Stop-gradients in skip-connections
kazuto1011 opened this issue · 2 comments
Thank you for sharing your codes. I found that all backbones call detach()
in skip-connections. For example:
Could you tell me where this idea is from? I cannot find the corresponding part in the official SqueezeSeg/SqueezeSegV2.
Besides, I'm concerned that the first detach()
in SqueezeSegV2 is not what is expected.
lidar-bonnetal/train/backbones/squeezesegV2.py
Lines 170 to 174 in 5a5f4b1
skip_in
is detached and never referenced afterward so that the self.conv1b
layer never receives gradients to update themselves.

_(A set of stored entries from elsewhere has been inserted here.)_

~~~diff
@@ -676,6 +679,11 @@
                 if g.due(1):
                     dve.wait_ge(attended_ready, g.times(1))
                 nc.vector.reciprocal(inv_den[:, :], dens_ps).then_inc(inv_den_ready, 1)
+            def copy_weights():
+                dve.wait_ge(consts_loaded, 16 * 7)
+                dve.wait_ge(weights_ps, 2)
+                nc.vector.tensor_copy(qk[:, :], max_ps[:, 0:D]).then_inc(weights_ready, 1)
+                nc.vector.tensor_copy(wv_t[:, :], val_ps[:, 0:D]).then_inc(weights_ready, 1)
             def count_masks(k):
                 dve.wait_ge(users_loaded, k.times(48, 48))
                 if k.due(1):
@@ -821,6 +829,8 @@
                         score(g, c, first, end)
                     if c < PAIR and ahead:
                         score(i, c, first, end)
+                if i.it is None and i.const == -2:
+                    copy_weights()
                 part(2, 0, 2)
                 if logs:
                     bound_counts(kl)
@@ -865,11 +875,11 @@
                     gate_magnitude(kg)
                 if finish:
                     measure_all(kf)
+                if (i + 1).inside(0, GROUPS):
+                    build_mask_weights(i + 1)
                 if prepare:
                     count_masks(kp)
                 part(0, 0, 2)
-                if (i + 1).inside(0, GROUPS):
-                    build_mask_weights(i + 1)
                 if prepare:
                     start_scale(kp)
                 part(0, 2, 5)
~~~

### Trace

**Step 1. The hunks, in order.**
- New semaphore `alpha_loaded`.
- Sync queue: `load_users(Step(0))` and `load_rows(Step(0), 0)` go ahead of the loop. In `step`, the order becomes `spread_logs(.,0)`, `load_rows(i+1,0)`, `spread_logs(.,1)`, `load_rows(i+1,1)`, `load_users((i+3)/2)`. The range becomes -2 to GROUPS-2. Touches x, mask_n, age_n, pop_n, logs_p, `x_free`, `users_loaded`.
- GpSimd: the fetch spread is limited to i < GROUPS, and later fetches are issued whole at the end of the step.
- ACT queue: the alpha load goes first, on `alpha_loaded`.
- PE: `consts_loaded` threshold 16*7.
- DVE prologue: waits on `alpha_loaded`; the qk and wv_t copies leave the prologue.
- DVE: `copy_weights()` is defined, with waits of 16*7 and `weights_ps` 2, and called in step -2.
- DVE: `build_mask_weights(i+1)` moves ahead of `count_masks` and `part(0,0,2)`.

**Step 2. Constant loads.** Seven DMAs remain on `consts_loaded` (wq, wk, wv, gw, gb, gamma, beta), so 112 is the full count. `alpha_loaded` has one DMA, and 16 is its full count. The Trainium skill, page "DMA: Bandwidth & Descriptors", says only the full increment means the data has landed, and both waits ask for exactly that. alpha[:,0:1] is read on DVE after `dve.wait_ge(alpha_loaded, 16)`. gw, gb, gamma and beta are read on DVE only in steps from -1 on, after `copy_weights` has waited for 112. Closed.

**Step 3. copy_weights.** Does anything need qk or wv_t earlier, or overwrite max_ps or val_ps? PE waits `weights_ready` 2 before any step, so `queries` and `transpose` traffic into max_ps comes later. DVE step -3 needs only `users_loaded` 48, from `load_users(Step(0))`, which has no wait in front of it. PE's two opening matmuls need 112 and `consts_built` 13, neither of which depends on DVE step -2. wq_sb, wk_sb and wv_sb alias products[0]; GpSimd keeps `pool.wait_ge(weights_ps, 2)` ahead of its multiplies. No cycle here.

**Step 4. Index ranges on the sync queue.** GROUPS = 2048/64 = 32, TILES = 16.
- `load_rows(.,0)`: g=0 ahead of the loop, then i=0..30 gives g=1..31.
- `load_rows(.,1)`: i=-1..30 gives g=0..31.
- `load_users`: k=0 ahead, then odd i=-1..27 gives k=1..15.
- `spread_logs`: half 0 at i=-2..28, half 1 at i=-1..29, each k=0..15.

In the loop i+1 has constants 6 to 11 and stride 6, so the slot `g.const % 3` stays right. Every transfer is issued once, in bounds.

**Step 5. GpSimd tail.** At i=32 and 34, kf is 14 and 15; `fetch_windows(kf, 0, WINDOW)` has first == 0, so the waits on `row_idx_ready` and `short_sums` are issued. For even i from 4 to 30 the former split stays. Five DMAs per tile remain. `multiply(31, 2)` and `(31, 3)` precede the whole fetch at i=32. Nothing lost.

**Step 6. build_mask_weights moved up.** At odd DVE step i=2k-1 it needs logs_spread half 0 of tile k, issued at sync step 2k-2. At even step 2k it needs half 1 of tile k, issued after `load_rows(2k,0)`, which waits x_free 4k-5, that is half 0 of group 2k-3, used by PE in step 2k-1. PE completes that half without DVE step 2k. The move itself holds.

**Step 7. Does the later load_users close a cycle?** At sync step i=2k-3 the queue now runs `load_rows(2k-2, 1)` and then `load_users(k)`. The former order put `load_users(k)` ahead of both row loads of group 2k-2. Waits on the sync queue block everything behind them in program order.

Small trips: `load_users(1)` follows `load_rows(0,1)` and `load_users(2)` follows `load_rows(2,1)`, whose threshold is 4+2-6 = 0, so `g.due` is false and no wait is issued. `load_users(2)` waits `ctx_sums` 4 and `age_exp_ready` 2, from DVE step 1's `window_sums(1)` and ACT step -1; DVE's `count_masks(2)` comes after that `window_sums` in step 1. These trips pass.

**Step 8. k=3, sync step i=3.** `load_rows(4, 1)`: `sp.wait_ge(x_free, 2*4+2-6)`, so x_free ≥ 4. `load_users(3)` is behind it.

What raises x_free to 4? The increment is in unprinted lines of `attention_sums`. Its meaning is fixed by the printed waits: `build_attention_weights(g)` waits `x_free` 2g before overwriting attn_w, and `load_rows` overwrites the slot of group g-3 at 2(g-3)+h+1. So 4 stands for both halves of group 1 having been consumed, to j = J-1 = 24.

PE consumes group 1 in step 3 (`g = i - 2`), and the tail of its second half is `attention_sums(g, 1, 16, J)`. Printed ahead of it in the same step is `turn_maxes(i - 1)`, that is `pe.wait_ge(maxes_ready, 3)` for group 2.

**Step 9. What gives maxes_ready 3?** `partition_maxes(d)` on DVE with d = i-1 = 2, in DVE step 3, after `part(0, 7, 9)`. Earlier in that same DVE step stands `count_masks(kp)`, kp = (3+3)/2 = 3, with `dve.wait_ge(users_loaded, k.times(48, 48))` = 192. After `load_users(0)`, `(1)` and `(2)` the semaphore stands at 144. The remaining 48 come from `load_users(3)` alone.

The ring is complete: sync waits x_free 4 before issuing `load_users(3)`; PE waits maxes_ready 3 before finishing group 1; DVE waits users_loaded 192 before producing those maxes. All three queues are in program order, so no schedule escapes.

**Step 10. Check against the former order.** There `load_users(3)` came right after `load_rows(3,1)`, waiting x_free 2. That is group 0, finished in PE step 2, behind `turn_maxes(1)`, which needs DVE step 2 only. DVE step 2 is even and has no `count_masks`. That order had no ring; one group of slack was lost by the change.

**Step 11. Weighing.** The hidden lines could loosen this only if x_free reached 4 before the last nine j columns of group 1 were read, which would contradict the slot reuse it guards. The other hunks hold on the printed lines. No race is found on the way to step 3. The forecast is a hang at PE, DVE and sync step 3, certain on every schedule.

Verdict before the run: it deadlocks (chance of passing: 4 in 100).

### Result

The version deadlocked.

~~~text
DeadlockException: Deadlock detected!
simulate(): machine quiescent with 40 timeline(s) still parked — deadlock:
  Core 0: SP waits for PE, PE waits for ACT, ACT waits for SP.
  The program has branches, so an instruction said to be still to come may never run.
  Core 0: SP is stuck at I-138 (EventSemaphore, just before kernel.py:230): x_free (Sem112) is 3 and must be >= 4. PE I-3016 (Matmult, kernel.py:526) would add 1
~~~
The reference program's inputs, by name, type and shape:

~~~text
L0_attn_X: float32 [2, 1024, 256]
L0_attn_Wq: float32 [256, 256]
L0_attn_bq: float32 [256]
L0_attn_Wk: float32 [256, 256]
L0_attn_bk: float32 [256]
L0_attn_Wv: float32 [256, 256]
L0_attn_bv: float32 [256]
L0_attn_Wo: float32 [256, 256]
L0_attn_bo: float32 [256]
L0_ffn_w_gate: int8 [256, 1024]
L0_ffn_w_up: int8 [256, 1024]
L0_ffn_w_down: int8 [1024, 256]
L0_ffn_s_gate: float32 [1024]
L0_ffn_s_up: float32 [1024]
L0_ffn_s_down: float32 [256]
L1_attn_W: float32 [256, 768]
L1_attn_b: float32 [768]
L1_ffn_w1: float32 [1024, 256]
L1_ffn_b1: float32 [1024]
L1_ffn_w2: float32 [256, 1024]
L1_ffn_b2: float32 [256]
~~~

Here is the quick check I did.
# from squeezesegV2.py
encoder = Backbone(encoder_params)
decoder = Decoder(decoder_params, None)
x = torch.randn(1, 5, 64, 512)
y = decoder(*encoder(x))
y.sum().backward()
for name, p in encoder.named_parameters():
if p.grad is None:
print(name, "is None")
The above snippet gives:
conv1b.0.weight is None
conv1b.0.bias is None
conv1b.1.weight is None
conv1b.1.bias is None
oops, this issue is quite old. sorry.
As far as I remember: detaching or not might not make a big difference in performance, however, Andres mentioned that he had better experiences when the whole network is learned (instead of just skipping the middle part), when he adds the detach
. But I'm not sure if there is a better explanation.
Thank you for your response. Okay I understand you adopted detach() empirically. I totally thought it might bring inefficiency or instability when stopping gradient flows in skip connections.